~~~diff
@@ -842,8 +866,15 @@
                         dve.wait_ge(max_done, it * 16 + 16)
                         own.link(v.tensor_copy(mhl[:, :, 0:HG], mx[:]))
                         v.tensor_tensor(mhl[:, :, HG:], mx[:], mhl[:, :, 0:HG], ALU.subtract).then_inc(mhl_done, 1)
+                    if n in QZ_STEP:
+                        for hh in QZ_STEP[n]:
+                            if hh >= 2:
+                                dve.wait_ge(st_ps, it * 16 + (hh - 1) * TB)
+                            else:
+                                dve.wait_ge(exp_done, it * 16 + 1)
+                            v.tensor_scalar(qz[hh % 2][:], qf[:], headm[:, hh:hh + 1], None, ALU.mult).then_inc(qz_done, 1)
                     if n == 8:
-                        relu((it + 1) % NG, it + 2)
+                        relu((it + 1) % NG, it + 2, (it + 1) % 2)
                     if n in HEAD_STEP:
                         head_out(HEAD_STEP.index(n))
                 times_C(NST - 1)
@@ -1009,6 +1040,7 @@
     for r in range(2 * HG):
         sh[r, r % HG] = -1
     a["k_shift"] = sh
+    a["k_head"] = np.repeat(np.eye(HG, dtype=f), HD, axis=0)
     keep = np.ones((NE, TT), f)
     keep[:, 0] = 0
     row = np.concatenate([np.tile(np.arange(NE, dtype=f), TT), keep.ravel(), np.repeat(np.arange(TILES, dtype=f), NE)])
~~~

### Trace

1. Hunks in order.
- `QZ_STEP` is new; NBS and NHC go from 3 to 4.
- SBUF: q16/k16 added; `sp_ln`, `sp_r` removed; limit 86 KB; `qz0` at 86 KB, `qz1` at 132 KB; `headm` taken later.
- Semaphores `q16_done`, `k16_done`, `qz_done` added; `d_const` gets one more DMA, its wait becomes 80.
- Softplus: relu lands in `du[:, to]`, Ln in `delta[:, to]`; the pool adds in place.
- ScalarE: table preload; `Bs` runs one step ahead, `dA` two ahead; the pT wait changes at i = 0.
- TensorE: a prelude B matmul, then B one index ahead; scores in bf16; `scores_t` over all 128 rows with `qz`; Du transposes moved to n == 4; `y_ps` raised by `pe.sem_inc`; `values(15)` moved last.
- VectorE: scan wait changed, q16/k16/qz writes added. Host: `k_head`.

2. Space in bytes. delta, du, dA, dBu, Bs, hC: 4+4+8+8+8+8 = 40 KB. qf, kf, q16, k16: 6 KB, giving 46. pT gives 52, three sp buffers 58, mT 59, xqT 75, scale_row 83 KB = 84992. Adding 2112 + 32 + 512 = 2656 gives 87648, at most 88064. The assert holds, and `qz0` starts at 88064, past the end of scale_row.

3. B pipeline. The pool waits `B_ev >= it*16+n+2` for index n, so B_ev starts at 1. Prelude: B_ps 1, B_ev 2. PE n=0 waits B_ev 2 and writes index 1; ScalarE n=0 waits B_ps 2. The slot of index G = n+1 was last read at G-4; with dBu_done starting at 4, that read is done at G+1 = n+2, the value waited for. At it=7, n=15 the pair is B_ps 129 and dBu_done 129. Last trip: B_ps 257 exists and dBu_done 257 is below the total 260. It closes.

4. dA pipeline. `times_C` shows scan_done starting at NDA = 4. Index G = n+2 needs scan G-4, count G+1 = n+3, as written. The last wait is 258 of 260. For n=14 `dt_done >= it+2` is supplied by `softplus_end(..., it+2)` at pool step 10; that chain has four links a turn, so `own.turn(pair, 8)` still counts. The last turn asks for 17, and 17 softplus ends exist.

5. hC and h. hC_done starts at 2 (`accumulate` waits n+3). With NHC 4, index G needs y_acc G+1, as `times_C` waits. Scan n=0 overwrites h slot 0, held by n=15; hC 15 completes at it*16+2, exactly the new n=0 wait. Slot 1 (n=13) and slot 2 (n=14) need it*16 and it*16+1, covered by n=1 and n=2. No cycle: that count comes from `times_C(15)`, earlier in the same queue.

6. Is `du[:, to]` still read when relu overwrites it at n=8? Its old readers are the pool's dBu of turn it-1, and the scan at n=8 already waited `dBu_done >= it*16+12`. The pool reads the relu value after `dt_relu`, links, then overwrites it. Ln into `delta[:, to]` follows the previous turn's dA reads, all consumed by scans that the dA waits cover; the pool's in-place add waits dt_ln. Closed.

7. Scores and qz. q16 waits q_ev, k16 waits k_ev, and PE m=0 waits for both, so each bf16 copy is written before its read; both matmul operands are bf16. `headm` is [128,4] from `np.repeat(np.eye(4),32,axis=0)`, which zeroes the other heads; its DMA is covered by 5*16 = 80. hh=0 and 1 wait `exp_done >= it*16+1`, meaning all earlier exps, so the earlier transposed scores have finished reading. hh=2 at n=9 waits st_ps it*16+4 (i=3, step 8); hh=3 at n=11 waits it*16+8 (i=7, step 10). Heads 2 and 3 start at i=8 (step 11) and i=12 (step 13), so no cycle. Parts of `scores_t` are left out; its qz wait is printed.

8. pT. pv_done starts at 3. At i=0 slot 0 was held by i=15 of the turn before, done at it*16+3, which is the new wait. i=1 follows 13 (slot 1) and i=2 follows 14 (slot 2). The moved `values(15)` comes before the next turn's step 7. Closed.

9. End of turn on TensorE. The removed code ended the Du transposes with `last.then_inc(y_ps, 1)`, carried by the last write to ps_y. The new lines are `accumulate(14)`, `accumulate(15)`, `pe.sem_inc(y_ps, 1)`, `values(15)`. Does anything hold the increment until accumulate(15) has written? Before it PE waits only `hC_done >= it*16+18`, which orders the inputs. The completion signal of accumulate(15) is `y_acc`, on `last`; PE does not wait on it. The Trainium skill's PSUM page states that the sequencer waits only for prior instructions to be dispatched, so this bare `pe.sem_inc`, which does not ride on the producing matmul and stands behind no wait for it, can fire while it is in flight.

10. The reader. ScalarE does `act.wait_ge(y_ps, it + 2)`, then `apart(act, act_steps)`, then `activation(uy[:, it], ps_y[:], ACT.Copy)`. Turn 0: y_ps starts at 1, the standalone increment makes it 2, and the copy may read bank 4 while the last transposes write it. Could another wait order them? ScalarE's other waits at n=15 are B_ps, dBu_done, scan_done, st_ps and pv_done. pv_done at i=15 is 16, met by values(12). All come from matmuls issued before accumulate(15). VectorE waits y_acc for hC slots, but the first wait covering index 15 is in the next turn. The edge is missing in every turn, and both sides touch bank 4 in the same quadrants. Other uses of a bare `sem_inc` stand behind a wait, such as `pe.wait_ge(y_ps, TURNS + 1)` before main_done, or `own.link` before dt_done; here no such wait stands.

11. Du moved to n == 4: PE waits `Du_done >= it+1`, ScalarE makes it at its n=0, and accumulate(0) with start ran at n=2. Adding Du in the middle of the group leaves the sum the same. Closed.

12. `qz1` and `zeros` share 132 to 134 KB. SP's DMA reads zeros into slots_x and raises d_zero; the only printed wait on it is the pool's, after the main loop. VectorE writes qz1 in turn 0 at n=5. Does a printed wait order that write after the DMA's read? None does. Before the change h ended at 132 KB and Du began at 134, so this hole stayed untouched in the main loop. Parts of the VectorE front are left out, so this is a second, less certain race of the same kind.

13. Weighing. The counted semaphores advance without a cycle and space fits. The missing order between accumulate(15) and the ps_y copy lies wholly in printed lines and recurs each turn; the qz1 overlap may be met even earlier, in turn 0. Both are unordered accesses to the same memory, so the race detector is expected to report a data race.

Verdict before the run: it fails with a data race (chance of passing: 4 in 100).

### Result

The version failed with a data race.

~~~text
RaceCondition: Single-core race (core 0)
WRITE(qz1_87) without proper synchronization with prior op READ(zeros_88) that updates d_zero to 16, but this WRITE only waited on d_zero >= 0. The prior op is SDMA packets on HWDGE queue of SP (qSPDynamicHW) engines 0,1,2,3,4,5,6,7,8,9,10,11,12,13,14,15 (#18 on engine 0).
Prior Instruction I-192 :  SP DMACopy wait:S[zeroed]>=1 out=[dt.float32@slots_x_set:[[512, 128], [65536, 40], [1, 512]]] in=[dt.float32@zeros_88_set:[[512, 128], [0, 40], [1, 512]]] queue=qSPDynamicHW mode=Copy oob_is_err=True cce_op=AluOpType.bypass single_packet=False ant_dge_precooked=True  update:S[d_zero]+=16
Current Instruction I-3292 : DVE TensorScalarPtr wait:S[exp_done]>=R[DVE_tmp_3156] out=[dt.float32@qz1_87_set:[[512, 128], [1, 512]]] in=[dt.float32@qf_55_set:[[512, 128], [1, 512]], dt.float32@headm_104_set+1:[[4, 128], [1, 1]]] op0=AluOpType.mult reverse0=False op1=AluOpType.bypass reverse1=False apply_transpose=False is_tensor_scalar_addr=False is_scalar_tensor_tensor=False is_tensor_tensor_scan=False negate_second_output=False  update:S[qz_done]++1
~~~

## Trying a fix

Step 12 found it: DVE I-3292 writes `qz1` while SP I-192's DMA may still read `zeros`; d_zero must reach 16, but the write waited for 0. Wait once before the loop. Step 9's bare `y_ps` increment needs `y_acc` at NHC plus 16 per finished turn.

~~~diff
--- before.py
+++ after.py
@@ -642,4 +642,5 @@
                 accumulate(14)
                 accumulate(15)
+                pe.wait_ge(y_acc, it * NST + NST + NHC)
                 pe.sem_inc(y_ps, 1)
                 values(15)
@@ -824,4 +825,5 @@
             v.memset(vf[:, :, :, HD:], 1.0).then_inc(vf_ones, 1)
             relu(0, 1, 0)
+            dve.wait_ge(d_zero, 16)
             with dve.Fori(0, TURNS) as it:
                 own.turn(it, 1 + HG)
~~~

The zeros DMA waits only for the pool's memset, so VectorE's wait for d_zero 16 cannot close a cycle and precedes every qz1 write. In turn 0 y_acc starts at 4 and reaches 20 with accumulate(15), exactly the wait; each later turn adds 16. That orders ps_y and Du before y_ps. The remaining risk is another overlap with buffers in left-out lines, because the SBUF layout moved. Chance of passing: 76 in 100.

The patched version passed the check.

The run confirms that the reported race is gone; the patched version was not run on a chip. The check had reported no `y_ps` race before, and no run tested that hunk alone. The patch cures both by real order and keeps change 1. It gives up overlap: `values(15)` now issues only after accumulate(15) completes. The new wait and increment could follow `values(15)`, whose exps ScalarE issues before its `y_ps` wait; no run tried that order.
* * * * *
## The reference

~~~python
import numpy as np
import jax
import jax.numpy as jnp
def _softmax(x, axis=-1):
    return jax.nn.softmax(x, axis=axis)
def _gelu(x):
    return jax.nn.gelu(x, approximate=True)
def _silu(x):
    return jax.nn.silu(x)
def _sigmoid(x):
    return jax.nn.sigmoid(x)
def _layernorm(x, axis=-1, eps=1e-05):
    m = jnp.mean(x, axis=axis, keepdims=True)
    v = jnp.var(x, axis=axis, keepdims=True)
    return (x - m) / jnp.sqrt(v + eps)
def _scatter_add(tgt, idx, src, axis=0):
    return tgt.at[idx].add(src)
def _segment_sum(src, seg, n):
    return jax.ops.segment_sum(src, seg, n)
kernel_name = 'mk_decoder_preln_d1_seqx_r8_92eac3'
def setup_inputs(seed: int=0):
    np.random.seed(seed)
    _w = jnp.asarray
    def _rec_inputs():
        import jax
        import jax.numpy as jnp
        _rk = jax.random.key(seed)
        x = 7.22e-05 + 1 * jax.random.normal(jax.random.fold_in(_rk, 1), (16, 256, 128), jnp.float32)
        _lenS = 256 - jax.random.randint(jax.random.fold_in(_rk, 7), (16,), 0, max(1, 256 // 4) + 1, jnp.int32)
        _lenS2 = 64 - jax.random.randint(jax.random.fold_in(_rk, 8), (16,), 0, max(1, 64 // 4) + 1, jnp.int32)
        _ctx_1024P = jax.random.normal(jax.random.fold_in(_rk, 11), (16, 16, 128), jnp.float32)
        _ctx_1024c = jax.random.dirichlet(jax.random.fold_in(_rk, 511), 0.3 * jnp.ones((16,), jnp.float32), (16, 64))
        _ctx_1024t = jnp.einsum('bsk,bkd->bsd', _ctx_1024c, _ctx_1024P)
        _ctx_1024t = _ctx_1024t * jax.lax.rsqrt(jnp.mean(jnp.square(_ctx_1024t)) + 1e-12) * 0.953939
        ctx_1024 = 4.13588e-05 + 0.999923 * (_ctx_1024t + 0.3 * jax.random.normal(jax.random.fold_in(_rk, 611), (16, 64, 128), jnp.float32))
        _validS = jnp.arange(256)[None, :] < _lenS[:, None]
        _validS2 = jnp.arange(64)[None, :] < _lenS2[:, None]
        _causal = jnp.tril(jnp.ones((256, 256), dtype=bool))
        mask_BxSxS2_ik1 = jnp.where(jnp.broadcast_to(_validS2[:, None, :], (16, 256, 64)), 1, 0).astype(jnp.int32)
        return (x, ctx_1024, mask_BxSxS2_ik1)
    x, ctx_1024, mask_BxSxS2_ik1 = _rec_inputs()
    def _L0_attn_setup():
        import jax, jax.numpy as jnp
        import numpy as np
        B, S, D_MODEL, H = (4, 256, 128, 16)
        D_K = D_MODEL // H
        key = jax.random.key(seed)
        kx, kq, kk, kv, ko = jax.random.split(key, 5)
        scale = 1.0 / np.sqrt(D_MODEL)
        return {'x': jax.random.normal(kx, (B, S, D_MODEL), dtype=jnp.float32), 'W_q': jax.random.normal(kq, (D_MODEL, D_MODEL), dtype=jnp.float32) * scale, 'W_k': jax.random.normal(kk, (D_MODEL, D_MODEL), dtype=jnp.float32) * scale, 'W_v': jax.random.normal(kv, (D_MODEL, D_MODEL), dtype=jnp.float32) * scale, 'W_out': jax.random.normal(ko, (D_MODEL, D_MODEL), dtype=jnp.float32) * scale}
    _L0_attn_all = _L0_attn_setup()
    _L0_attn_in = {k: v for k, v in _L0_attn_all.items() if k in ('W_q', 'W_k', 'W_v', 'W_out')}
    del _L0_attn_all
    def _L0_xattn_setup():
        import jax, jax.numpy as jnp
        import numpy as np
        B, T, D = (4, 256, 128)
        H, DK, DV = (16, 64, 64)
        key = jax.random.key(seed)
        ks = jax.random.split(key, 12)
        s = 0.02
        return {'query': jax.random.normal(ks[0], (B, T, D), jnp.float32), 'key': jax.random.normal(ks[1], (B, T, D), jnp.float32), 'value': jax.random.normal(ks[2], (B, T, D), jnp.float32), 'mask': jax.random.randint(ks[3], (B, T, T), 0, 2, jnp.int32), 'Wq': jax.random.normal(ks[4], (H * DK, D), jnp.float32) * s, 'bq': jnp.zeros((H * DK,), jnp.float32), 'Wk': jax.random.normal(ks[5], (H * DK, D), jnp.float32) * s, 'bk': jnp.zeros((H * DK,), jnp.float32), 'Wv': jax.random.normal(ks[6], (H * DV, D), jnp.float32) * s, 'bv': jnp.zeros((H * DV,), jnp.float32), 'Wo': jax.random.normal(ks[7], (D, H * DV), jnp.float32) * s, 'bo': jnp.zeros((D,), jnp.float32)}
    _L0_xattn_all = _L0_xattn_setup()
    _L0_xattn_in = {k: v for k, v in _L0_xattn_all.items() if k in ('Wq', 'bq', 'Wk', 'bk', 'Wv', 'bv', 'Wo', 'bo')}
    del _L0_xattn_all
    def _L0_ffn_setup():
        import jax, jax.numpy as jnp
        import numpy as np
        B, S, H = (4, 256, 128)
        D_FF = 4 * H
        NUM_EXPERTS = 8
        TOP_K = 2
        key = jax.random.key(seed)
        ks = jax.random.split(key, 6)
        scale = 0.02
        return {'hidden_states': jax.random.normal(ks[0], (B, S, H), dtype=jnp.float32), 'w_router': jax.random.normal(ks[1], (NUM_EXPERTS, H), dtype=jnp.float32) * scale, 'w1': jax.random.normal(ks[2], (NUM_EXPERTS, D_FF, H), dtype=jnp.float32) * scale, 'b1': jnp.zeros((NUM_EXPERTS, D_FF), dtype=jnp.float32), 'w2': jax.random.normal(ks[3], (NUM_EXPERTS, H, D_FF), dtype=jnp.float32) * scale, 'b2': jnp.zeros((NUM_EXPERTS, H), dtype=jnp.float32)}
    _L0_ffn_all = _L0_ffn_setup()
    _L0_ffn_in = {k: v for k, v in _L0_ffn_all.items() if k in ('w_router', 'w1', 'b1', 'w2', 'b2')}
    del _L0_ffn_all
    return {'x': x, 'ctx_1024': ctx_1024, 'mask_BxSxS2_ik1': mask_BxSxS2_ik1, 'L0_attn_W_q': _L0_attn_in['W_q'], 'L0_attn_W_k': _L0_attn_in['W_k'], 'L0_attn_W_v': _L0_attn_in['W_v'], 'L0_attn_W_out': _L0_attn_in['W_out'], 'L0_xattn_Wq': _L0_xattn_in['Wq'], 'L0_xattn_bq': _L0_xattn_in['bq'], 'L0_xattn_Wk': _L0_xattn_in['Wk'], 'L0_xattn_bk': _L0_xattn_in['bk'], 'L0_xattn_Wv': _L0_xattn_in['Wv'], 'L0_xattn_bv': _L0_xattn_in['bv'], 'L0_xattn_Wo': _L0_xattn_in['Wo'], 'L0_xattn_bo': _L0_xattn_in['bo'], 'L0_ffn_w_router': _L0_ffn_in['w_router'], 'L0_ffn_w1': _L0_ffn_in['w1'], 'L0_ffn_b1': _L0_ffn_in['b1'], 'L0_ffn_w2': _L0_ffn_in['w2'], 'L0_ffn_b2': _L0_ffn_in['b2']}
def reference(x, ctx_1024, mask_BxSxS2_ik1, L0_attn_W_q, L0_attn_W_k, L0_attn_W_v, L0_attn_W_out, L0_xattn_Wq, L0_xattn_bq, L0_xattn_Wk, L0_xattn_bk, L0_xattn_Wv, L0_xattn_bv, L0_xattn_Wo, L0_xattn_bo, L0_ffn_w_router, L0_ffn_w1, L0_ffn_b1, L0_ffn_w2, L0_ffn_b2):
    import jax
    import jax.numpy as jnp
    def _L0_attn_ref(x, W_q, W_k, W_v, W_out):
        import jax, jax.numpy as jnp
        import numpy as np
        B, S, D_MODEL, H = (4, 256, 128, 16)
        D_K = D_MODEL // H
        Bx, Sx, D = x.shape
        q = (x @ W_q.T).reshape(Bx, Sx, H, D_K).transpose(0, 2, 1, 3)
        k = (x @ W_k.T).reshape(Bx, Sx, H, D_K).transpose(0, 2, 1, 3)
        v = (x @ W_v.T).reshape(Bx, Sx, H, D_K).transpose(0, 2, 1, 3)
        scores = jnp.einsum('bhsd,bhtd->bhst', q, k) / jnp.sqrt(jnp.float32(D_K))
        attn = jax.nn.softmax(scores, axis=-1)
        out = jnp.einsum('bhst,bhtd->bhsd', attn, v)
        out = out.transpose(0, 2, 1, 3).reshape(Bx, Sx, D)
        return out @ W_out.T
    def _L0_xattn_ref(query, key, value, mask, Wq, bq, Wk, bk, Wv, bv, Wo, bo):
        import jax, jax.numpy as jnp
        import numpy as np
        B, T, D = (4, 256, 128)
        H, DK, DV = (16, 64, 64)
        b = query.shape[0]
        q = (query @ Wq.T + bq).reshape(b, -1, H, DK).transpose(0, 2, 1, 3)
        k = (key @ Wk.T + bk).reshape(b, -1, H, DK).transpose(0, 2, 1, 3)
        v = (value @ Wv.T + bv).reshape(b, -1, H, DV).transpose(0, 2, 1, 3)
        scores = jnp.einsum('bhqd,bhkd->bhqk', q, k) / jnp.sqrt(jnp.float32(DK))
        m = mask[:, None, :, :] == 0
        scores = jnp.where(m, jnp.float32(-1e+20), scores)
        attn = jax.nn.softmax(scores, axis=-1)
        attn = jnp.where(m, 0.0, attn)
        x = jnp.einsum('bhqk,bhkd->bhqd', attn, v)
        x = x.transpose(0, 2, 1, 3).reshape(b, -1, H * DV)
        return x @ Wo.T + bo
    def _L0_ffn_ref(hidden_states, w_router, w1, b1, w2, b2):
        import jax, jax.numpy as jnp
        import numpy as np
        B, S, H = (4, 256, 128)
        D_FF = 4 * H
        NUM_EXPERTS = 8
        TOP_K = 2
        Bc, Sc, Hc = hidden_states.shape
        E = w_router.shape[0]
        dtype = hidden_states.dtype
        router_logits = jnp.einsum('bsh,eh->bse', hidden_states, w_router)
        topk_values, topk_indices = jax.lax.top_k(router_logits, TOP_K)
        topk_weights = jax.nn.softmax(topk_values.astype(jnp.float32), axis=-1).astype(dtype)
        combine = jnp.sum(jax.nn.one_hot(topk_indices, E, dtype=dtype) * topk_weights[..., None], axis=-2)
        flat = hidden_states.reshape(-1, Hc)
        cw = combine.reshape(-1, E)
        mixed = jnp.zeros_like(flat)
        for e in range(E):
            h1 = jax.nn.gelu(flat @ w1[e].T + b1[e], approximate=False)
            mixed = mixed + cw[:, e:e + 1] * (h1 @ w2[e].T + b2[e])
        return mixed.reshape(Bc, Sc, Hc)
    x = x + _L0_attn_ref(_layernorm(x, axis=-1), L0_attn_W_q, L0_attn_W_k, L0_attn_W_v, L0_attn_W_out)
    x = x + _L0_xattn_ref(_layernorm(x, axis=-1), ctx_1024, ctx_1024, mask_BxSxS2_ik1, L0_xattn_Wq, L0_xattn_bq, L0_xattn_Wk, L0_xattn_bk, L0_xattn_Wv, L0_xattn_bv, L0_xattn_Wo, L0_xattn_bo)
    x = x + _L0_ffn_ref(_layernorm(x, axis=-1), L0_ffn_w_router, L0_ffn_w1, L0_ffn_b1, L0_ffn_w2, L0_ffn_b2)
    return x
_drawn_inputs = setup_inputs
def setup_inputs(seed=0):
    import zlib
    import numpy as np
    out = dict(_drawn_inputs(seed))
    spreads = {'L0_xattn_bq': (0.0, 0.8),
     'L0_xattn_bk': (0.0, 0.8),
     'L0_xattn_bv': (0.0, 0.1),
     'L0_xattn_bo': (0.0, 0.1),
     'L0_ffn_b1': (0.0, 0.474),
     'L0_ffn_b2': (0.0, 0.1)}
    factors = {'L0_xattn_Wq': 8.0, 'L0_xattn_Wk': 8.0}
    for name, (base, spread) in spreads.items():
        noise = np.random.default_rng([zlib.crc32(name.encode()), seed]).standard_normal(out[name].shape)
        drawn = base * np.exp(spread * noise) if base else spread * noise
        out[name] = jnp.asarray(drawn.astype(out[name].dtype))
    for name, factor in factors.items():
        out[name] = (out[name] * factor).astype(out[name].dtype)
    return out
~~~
* * * * *
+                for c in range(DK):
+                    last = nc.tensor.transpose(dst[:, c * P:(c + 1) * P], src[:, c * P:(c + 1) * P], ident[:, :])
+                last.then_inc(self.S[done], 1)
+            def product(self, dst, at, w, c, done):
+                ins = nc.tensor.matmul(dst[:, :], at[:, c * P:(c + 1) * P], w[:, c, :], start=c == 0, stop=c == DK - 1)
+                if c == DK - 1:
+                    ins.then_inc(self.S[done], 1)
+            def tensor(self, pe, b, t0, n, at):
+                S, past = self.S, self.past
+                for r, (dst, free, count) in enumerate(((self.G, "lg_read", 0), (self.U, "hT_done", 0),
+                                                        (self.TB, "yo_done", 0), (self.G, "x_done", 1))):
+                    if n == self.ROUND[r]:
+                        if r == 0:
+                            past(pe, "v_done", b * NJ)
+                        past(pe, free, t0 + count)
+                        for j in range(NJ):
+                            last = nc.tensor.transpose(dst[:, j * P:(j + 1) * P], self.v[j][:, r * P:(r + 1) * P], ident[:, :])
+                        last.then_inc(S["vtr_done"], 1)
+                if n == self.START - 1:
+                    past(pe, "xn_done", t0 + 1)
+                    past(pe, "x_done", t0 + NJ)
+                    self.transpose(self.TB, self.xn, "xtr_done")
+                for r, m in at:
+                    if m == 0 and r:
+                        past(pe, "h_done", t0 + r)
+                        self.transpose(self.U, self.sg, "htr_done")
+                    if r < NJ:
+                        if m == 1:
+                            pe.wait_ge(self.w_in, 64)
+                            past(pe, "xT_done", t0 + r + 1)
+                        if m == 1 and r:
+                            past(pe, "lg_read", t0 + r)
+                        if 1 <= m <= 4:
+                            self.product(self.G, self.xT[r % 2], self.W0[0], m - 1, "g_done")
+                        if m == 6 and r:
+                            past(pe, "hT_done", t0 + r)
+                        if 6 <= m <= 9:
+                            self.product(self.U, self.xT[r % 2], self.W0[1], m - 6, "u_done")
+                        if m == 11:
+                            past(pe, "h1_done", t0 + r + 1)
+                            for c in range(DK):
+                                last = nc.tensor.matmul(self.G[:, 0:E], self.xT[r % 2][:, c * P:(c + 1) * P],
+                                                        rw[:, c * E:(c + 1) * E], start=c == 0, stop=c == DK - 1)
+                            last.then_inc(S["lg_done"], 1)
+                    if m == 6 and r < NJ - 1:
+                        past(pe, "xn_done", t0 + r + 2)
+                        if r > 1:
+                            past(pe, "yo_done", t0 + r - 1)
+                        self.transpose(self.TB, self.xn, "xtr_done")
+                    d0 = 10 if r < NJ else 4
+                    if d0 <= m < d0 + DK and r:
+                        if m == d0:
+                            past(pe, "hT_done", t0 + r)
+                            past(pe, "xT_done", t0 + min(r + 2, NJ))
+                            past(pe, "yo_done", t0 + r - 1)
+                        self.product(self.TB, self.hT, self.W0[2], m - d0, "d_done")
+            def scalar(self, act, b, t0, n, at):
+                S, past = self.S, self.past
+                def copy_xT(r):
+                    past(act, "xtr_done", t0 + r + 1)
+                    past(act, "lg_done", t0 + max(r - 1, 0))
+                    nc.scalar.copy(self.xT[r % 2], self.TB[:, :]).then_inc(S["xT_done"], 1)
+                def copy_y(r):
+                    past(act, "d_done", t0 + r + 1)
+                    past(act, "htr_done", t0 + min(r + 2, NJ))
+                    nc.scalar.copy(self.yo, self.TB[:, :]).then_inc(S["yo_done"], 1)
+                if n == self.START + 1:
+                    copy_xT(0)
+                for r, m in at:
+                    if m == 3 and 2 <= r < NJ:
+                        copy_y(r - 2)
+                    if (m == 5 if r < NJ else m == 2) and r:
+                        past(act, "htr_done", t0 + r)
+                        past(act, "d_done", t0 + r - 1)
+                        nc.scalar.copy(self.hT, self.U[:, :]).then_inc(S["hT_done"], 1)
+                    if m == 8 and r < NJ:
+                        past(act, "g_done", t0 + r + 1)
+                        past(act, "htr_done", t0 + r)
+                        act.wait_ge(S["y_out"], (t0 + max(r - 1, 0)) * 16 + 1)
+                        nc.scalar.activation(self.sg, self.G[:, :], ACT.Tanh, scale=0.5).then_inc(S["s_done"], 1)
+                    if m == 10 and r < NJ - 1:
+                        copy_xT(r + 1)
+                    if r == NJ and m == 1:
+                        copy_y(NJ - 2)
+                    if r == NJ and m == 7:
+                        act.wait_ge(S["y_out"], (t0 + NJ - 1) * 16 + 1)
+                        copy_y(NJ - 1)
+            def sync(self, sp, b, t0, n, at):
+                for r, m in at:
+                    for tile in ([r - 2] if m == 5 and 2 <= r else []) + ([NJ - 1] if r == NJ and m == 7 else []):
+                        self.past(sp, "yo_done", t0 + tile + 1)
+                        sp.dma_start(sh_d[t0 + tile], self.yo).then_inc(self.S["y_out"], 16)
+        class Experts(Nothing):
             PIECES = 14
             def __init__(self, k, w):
* * * * *
_Exercise details_
From the entries above, copy every line that holds the word "added".

_Result_
- SBUF: q16/k16 added; `sp_ln`, `sp_r` removed; limit 86 KB; `qz0` at 86 KB, `qz1` at 132 KB; `headm` taken later.
- Semaphores `q16_done`, `k16_done`, `qz_done` added; `d_const` gets one more DMA, its wait becomes 80.
- VectorE: scan wait changed, q16/k16/qz writes added. Host: `k_head`.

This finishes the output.